Andang juga menilai, saat ini belum bisa dilihat hasil skema gross Split karena baru akan dirasakan lima tahun mendatang. Karenanya, ia berharap apa yang sudah dilakukan saat ini akan mencapai hasil yang baik nantinya.
“Kita berprasangka baik saja, yang sudah ada 14 komitmen gross split ini dilakukan eksplorasi nantinya. Tapi mungkin setelah eksplorasi mereka mikir lagi, kalau harga minyak bagus, kemudian dikurangi splitnya karena ada eksplorasi, nanti khawatirnya karena diskresi ini. Jadi ada ketidakpastian,” tutur Andang.
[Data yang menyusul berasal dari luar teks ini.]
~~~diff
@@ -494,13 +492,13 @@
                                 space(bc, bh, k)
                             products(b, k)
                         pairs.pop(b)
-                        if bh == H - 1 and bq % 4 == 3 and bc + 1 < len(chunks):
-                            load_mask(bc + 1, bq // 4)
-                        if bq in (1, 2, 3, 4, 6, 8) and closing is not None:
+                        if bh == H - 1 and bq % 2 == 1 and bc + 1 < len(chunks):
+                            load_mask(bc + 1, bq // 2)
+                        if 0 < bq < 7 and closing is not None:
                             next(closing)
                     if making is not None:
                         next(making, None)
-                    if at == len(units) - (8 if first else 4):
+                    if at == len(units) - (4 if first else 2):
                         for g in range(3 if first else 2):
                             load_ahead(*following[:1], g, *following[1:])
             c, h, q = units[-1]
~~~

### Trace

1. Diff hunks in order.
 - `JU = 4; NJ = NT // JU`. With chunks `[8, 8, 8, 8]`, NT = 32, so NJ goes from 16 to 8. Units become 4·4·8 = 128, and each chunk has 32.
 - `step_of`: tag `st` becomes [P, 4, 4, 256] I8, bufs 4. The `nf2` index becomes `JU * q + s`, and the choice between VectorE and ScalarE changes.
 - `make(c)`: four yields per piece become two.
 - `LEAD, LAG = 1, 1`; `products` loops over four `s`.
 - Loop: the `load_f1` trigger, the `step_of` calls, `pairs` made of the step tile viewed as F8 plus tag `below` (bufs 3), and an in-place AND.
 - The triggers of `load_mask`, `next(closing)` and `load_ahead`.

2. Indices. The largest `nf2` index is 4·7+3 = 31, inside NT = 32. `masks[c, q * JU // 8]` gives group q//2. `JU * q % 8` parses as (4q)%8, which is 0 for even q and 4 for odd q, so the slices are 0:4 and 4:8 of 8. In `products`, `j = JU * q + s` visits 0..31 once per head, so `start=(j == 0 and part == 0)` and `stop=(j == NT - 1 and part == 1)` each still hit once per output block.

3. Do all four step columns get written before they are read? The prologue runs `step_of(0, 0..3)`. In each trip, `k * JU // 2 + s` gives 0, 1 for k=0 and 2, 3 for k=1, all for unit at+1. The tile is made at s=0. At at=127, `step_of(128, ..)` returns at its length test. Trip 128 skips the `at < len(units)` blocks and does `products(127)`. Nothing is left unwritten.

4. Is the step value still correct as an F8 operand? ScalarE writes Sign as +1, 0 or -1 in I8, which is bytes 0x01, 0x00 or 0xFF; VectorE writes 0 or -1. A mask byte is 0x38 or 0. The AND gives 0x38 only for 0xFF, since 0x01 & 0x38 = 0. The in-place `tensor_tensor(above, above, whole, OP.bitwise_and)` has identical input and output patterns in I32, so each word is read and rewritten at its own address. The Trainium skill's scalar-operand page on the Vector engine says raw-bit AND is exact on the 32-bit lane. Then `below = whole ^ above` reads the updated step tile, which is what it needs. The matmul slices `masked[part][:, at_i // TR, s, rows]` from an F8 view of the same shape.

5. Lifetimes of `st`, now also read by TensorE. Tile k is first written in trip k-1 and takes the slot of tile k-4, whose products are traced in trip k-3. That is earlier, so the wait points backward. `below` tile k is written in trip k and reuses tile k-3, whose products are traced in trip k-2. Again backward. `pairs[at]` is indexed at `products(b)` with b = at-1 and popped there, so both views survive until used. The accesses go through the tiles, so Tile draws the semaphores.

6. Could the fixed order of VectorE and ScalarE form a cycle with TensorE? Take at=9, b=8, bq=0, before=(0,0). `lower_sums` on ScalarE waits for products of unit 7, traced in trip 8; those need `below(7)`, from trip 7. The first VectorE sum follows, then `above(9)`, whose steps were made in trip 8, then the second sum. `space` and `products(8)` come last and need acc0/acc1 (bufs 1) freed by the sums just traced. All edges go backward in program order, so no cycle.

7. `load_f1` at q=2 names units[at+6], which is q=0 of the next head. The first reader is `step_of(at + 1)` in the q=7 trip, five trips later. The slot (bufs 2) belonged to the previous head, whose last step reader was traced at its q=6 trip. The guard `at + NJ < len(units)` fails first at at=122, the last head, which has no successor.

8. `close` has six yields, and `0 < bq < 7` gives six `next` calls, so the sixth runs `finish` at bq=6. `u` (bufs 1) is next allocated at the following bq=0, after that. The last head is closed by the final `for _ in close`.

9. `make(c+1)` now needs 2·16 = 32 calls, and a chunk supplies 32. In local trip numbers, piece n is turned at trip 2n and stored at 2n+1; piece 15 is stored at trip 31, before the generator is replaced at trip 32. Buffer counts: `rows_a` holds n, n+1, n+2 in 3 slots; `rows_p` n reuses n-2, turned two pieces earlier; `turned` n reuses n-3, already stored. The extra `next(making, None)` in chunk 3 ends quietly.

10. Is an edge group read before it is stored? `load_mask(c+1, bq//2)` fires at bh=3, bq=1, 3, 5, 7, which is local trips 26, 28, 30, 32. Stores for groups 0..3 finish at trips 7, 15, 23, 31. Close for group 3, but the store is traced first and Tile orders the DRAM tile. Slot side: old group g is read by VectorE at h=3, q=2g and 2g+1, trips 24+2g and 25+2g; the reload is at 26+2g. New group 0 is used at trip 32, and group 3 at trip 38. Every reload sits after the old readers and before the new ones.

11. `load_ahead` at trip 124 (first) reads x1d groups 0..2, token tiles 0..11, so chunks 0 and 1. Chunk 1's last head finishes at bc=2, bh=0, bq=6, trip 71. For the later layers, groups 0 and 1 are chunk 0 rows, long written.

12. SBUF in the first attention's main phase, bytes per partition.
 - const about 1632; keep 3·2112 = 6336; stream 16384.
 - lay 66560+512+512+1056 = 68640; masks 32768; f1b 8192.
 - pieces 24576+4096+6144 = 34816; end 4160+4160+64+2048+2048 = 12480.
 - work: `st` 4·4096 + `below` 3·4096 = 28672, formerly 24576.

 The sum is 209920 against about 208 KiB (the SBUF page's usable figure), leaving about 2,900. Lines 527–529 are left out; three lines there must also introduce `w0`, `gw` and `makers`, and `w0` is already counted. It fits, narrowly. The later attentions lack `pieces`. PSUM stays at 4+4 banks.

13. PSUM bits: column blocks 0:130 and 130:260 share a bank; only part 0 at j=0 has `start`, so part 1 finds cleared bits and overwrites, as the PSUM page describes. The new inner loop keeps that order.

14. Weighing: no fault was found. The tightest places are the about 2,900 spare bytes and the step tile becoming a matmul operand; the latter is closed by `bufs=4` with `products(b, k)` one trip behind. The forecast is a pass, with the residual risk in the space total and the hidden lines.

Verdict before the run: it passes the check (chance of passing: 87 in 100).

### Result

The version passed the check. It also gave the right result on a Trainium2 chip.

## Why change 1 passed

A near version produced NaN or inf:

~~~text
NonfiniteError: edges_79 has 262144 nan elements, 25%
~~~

Sementara itu, sebelum-sebelumnya Wakil Menteri ESDM Arcandra Tahar mengatakan, perlahan, skema bagi hasil gross split makin menunjukkan kemajuan yang begitu signifikan. Total, sudah ada 14 blok eksplorasi, 21 blok regular dan 1 blok amandemen yang telah beralih menggunakan sistem gross split. Dari 36 blok tersebut, Pemerintah telah mengantongi investasi migas sebesar USD2,13 miliar dan bonus tanda tangan sebesar USD895,4 juta. Jumlah ini bertambah menjadi 42 setelah ada enam kontrak PSC yang beralih menjadi gross split pada awal Januari lalu.
Arcandra pun menepis tudingan, bahwa penggunaan skema gross split tidak mampu menarik minat para investor. “Tahun 2018 ini blok eksplorasi sudah laku sembilan, tahun 2017 lalu laku 5 (lima). Tahun 2016 dan 2015 laku nol. Kalau ada yang mengatakan sistem gross split tidak cocok untuk blok eksplorasi, ternyata Alhamdulillah tambah tiga,” kata Arcandra.
Selain jumlah blok yang meningkat, investasi skema gross split begitu menarik. Hal ini dibuktikan dengan besaran bonus tanda tangan yang didapat Pemerintah dari kontraktor.
“Selama ini bonus tanda tangan sangat kecil sekali, yaitu USD 500.000. Hari ini kita bisa menjual blok kita, bonus tanda tangan, dua juta dolar. Artinya apa? Tiga kali lipat, empat kali lipat dari tahun-tahun sebelumnya,” pungkas Arcandra.